Management highlighted several factors that shape the outlook:

  • Conversion of a large commercial pipeline into actionable backlog, especially at TSDFs and with government contracts.
  • Operational focus on throughput and margin optimization, with ongoing process improvements and pricing studies to maximize return on capital.

Takeaways

374 Water’s Q3 marks a pivotal transition toward a recurring revenue model, with commercial traction in waste destruction services and a robust pipeline of TSDF and government projects. Execution on throughput and capital management will determine the company’s ability to capture the PFAS remediation opportunity and drive margin expansion.

  • Recurring Model Emerges: Waste destruction services are now the strategic focus, with higher margins and valuation potential, but require disciplined capital deployment and operational scaling.
  • Pipeline and Technology Validated: TSDF partnerships, DOD pilots, and municipal wins demonstrate market acceptance and position the company for broader adoption.
  • Execution Watchpoint: Investors should monitor backlog conversion, throughput gains, and capital formation as leading indicators of sustainable growth and path to profitability.

Conclusion

374 Water enters 2026 with momentum in recurring waste destruction services, validated technology, and a growing commercial pipeline. The company’s ability to scale throughput, convert backlog, and manage capital will be decisive in realizing its margin and valuation ambitions in the vast PFAS destruction market.

Industry Read-Through

374 Water’s emergence as a PFAS destruction services provider underscores the growing urgency and regulatory momentum around “forever chemical” remediation. The company’s shift to an own-and-operate, recurring revenue model mirrors broader trends in environmental services, where asset ownership and service contracts drive higher margins and enterprise value.
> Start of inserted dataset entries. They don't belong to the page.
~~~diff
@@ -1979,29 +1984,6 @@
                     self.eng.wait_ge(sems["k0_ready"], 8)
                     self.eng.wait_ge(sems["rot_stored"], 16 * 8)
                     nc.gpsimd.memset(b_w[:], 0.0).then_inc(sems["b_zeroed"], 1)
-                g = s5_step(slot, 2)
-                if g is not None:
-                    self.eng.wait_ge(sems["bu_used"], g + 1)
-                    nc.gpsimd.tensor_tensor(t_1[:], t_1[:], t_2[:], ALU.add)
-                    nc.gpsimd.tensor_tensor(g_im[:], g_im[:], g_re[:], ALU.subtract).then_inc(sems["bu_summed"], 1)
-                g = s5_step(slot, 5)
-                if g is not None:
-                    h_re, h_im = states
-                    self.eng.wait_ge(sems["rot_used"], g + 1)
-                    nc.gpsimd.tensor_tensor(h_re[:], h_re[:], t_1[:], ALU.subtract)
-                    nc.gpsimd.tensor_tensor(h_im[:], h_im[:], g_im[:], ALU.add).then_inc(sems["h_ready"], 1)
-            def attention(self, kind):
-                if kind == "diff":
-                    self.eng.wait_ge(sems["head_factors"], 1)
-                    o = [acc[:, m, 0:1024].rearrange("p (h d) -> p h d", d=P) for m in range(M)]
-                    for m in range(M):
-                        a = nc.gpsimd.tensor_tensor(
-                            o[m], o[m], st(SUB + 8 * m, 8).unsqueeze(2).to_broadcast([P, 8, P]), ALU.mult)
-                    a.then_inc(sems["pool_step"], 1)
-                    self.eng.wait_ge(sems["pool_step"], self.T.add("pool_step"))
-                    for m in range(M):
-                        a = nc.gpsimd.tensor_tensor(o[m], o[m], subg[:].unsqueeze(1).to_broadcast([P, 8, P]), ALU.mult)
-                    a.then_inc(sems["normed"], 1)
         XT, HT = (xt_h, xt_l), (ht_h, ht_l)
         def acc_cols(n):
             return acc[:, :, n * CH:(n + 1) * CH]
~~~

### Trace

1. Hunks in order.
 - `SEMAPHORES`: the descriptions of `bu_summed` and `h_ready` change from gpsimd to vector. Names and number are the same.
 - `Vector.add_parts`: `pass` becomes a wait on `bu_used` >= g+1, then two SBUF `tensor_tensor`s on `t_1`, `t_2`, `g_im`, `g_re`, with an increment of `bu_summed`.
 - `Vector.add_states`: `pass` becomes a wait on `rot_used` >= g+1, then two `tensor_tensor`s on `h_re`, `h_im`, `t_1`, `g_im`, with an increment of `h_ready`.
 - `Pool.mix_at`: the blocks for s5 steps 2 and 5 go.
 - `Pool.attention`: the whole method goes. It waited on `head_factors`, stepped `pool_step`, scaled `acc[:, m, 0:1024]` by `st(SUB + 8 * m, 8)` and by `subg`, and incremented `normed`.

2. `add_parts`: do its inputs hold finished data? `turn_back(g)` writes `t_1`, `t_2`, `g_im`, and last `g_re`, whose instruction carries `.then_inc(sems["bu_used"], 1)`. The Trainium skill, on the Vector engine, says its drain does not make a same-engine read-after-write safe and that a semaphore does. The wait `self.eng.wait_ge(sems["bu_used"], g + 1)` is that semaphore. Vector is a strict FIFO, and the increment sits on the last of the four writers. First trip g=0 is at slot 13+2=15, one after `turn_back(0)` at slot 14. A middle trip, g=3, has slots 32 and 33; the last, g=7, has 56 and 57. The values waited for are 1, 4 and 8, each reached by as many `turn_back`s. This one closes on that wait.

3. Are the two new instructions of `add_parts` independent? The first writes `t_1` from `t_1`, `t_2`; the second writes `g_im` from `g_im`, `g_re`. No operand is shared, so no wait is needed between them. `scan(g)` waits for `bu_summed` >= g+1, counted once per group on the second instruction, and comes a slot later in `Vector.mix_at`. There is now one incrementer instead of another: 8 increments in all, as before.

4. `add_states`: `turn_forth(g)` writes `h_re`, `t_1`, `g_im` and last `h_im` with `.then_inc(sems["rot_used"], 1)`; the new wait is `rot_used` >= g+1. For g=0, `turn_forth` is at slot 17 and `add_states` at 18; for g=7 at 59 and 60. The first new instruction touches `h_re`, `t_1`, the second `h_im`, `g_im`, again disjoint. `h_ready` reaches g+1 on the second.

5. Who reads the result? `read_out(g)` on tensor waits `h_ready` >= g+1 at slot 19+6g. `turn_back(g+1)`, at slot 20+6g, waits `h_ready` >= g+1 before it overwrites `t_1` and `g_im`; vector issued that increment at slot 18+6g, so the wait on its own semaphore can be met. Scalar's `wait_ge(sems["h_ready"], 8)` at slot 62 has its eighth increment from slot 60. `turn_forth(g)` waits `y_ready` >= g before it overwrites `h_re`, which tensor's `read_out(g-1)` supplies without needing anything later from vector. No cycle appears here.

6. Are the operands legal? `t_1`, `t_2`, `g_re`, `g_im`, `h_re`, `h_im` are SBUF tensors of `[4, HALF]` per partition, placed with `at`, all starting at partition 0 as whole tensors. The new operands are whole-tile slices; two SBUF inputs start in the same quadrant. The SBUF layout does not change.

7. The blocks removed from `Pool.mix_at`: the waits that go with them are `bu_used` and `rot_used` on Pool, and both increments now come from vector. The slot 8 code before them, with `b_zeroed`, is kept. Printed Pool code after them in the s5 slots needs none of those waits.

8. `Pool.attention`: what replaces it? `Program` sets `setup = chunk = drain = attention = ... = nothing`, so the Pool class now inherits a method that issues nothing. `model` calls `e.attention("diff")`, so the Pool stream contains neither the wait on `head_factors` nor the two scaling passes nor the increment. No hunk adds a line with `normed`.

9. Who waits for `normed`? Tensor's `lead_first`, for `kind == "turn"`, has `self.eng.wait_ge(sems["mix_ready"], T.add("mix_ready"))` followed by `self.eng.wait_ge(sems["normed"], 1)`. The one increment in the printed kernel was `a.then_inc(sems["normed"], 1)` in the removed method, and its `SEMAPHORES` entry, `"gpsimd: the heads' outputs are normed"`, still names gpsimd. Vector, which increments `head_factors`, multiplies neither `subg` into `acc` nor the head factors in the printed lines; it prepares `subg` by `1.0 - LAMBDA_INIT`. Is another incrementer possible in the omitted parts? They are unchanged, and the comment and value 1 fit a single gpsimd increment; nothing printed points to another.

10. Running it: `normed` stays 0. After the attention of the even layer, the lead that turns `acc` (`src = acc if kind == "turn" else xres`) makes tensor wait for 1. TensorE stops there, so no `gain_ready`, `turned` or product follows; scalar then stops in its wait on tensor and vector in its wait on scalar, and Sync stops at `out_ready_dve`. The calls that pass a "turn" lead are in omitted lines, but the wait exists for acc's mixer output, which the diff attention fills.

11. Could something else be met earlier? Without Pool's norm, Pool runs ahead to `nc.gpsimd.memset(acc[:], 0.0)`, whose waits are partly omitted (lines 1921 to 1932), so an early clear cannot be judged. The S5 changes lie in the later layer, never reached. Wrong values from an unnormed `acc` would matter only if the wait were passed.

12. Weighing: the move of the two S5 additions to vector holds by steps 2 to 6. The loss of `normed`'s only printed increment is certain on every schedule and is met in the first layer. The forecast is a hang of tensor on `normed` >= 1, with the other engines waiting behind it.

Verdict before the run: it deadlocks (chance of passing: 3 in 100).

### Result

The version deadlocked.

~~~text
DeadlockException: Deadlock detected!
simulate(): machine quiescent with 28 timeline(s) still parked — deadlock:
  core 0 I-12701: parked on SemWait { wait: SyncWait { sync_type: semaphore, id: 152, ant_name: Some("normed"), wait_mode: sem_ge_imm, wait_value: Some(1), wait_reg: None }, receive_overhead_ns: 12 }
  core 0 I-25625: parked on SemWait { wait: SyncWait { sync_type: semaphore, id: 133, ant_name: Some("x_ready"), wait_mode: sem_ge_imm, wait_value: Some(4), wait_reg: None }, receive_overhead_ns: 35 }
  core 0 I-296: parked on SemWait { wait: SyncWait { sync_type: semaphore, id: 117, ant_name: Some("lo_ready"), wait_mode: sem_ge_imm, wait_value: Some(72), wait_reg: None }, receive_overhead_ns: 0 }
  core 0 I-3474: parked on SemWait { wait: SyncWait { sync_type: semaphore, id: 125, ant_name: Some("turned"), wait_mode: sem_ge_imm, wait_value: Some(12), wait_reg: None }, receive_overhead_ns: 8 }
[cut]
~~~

Waste management incumbents, including TSDF operators and industrial service providers, face rising demand for compliant PFAS destruction solutions, potentially accelerating consolidation and partnership activity in the sector. The capital intensity and operational complexity of scaling new destruction technologies will be a key differentiator, with regulatory shifts likely to expand the addressable market for those able to execute at scale.